→ **WHAT NEEDS TO BE DONE**
Each line of the entries that mentions the string "frow" needs to be reported.

→ **THE RECORDS**
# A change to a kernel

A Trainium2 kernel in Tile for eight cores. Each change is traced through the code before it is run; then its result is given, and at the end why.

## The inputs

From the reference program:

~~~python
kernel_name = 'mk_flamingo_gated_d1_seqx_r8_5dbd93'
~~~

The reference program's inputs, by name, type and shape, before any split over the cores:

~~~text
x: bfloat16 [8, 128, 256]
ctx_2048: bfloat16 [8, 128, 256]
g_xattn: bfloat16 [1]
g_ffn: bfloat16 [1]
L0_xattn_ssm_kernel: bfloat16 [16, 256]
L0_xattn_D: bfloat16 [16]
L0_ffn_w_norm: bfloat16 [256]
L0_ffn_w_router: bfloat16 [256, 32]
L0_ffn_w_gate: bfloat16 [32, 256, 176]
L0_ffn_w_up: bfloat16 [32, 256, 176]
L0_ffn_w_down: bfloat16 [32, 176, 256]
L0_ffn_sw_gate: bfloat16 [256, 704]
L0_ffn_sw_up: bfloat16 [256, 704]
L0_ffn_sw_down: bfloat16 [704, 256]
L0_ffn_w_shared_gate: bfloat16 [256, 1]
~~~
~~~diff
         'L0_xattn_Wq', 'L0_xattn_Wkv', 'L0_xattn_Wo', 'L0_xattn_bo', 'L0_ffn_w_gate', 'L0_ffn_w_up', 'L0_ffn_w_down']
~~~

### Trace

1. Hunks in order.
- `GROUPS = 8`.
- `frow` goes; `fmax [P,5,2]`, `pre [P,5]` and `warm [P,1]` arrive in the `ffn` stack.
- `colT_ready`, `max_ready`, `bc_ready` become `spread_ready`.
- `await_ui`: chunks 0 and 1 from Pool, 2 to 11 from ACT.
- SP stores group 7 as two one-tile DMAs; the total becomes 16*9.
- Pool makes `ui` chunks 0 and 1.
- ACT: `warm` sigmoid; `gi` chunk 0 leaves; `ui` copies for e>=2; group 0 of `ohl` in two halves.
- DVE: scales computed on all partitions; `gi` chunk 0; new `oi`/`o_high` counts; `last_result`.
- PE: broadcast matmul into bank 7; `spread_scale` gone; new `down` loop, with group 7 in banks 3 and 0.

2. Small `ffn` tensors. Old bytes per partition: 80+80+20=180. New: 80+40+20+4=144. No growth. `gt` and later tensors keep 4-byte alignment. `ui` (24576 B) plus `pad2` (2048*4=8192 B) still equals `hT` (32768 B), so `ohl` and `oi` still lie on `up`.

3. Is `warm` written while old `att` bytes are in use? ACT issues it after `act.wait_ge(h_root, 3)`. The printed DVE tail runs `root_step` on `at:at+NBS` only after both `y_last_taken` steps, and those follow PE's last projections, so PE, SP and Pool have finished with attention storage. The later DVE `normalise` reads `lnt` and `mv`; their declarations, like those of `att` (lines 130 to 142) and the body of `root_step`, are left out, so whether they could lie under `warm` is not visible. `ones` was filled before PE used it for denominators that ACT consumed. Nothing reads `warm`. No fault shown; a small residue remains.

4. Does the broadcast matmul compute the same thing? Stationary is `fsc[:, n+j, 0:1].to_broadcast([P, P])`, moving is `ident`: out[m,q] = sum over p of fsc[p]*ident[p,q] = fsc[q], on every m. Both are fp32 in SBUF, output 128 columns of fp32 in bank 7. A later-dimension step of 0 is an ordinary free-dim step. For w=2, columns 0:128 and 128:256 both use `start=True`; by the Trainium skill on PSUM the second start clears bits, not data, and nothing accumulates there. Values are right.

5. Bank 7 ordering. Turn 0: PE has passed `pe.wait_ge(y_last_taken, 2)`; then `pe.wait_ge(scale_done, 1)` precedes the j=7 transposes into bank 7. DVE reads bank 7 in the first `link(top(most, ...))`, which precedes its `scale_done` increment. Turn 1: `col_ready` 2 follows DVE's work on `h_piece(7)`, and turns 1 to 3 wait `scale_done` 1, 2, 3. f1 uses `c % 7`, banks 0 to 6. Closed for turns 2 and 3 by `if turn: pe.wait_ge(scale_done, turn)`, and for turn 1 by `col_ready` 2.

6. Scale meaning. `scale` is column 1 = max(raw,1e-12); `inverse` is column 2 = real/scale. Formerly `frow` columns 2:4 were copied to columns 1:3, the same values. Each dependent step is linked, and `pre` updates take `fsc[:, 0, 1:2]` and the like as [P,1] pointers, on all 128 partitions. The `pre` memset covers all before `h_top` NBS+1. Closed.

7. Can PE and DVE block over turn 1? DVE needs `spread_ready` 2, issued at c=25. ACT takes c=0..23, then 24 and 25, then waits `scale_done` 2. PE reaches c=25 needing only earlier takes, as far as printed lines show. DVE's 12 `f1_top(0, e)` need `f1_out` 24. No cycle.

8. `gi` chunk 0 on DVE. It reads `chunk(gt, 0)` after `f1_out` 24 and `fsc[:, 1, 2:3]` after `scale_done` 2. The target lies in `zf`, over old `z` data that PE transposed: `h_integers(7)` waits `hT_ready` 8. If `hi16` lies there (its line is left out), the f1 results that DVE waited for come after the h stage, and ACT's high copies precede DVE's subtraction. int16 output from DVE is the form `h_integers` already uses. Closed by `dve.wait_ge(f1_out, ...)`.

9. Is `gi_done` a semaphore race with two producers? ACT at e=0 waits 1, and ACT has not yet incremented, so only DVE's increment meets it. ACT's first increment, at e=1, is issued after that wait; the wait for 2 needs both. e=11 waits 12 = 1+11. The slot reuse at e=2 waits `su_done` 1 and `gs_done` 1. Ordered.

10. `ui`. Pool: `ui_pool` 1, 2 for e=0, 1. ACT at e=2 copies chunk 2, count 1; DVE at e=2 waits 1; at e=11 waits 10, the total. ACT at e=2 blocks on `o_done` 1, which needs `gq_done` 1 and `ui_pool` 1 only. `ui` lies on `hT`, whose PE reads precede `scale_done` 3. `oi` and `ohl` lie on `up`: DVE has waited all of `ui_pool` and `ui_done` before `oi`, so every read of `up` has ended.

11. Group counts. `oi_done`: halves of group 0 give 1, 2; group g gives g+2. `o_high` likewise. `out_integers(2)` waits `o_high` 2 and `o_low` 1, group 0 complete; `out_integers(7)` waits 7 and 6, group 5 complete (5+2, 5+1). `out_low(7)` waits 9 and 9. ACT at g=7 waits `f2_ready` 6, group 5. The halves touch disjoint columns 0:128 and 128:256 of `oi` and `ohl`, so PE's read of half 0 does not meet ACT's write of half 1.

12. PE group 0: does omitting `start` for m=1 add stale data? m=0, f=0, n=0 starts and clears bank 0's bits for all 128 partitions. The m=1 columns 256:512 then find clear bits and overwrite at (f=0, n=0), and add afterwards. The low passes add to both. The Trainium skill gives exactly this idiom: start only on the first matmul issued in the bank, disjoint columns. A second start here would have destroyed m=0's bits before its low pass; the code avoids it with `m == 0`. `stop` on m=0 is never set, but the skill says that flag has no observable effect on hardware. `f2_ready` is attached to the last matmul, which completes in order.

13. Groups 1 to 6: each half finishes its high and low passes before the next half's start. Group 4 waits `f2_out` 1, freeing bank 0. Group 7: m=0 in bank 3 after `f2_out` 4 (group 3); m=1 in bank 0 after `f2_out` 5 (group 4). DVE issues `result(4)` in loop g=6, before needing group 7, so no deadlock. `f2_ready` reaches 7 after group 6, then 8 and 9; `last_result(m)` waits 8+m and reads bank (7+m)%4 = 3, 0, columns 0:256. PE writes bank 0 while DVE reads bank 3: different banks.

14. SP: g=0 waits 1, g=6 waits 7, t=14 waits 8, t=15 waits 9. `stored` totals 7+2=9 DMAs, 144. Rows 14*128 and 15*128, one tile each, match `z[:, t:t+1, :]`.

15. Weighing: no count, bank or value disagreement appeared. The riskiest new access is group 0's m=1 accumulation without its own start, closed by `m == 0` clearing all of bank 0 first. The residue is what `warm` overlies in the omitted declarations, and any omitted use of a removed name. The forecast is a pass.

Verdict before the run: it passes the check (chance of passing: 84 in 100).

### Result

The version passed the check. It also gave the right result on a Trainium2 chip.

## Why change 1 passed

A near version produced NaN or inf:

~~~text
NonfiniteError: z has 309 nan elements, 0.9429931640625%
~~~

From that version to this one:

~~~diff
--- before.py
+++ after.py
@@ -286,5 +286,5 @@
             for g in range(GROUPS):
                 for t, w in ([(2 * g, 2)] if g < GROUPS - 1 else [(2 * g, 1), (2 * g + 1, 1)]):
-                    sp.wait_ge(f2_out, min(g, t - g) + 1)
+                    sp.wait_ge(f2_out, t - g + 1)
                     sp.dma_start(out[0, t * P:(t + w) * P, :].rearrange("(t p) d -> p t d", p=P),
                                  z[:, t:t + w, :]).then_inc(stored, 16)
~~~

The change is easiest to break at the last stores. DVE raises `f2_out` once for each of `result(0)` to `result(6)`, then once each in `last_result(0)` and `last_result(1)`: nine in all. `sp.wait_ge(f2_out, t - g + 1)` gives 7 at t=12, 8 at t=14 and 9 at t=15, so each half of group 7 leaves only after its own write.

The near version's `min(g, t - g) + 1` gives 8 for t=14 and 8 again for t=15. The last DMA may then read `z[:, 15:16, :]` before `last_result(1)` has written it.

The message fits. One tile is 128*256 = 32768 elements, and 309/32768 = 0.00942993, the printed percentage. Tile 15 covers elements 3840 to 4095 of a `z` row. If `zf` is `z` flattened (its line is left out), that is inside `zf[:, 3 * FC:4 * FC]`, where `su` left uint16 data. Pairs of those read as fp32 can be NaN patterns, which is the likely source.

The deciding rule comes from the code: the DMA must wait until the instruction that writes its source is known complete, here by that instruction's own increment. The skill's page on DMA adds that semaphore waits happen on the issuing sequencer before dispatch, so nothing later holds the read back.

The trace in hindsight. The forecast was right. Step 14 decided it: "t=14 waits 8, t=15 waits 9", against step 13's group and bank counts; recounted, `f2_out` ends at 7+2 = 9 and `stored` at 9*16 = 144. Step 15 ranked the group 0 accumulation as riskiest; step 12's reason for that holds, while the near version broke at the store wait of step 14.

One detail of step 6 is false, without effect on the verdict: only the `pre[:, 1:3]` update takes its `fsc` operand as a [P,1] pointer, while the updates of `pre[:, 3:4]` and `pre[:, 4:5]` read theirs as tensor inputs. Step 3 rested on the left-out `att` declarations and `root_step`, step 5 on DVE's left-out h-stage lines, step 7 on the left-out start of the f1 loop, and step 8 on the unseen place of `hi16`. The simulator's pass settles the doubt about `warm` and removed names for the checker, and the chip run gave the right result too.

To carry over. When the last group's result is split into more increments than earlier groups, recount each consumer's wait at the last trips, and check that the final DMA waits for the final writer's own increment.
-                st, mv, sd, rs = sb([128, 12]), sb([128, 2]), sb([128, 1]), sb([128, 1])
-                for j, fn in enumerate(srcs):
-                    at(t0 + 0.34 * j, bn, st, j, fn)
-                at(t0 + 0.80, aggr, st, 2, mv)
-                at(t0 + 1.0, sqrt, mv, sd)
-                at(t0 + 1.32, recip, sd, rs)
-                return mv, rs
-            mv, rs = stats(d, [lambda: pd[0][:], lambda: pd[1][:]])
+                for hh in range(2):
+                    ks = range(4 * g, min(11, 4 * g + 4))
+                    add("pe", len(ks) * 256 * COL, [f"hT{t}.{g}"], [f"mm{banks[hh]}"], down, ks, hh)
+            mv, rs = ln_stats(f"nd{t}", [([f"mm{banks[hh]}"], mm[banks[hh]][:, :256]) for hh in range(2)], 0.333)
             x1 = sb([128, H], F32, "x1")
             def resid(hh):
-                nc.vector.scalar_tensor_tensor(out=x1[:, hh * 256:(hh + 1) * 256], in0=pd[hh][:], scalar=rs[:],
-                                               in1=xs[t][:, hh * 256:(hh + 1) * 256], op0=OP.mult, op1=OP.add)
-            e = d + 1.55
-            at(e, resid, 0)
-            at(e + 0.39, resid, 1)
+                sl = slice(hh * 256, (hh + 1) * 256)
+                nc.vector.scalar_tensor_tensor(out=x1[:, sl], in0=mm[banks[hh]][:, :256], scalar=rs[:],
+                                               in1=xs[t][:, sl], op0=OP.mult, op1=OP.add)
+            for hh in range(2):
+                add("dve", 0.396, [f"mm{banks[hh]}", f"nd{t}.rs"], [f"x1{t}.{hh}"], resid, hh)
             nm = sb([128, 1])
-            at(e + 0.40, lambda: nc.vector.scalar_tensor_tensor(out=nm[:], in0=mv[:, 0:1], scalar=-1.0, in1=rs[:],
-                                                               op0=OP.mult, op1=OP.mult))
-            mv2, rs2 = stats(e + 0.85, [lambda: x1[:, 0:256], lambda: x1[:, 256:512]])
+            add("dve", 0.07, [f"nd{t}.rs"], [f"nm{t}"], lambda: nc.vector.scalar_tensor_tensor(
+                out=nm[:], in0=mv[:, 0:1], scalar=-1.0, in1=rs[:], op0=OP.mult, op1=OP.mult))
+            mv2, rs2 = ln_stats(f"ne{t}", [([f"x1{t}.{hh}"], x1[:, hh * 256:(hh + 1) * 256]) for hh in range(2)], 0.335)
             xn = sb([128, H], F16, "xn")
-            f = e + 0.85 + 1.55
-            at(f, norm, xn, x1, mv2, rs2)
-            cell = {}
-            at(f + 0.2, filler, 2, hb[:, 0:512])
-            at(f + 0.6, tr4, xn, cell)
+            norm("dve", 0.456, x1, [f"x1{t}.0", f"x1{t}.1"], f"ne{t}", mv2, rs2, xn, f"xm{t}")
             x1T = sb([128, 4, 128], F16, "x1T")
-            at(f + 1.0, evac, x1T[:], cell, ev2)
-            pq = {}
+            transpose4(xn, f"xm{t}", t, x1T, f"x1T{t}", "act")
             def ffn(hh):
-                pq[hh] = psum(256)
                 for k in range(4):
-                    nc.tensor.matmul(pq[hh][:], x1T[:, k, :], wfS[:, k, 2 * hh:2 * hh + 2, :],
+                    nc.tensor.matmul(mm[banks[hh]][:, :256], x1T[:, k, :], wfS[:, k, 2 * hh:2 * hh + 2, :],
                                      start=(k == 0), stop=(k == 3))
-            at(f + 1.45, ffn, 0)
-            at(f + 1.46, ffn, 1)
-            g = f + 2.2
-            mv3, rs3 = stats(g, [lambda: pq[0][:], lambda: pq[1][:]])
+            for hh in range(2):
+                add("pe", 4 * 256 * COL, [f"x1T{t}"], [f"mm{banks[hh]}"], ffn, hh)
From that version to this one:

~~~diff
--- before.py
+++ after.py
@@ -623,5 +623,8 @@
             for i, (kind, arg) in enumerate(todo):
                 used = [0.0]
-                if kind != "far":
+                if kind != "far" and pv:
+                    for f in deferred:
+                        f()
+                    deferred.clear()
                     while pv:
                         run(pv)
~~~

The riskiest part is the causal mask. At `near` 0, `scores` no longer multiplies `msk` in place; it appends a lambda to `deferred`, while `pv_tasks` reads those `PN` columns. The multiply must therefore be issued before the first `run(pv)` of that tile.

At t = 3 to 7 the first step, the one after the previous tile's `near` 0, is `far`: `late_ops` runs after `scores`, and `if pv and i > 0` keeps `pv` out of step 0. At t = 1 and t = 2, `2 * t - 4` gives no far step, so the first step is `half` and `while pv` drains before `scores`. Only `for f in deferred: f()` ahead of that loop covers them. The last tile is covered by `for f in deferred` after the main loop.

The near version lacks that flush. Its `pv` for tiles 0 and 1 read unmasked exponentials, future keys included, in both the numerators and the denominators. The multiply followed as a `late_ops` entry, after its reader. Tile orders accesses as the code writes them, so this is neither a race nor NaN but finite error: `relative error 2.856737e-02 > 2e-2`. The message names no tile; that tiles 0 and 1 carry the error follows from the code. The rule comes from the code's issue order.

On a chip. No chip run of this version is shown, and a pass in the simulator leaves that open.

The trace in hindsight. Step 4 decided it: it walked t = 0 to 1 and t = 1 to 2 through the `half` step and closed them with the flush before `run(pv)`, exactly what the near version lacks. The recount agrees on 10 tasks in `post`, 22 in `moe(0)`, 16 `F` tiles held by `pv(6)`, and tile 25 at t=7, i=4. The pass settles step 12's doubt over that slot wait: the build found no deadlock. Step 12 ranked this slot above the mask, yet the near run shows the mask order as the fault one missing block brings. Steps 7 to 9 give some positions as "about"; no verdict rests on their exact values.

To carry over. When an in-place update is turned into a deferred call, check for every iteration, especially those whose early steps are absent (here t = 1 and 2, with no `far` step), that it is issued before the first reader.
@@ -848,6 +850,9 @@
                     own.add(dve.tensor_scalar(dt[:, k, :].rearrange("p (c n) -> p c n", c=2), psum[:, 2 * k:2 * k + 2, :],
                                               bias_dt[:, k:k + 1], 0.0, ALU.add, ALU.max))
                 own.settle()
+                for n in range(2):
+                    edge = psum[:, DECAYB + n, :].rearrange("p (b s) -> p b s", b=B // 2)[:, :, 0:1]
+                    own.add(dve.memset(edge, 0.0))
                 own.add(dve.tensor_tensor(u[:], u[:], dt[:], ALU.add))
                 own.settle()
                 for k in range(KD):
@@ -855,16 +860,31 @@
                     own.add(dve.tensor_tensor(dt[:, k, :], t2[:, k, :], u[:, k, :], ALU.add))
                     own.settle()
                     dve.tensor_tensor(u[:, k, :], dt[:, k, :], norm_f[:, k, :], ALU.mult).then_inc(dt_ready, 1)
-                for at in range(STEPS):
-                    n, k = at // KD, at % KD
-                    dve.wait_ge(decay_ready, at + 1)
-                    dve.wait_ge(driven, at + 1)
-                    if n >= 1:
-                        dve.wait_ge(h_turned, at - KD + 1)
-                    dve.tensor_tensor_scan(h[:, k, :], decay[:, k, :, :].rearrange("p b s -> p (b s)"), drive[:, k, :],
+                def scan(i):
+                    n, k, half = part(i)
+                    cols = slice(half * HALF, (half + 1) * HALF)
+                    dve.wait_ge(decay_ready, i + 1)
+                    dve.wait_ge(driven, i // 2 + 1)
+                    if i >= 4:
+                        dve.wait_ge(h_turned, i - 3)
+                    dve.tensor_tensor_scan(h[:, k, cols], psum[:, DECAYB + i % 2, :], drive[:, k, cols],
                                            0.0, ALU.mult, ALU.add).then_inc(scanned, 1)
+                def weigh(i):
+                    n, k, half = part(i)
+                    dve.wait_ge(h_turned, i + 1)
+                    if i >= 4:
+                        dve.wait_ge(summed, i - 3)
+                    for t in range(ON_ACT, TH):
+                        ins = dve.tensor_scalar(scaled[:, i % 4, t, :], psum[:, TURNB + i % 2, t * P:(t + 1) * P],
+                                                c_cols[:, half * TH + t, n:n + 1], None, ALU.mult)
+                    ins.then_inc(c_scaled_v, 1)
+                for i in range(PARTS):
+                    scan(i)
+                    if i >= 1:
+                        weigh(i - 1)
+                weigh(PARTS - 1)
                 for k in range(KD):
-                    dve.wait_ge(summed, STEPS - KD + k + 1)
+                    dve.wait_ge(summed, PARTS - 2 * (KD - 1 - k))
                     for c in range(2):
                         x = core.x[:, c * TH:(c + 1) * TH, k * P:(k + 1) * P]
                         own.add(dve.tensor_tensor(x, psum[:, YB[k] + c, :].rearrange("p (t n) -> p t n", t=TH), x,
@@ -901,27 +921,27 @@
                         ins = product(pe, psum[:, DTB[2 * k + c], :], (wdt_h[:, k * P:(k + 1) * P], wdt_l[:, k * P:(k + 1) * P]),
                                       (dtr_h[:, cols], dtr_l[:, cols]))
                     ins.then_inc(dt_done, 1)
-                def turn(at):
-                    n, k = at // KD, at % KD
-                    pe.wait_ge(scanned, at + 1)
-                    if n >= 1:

→ **EXPECTED ANSWER**
- `frow` goes; `fmax [P,5,2]`, `pre [P,5]` and `warm [P,1]` arrive in the `ffn` stack.
6. Scale meaning. `scale` is column 1 = max(raw,1e-12); `inverse` is column 2 = real/scale. Formerly `frow` columns 2:4 were copied to columns 1:3, the same values. Each dependent step is linked, and `pre` updates take `fsc[:, 0, 1:2]` and the like as [P,1] pointers, on all 128 partitions. The `pre` memset covers all before `h_top` NBS+1. Closed.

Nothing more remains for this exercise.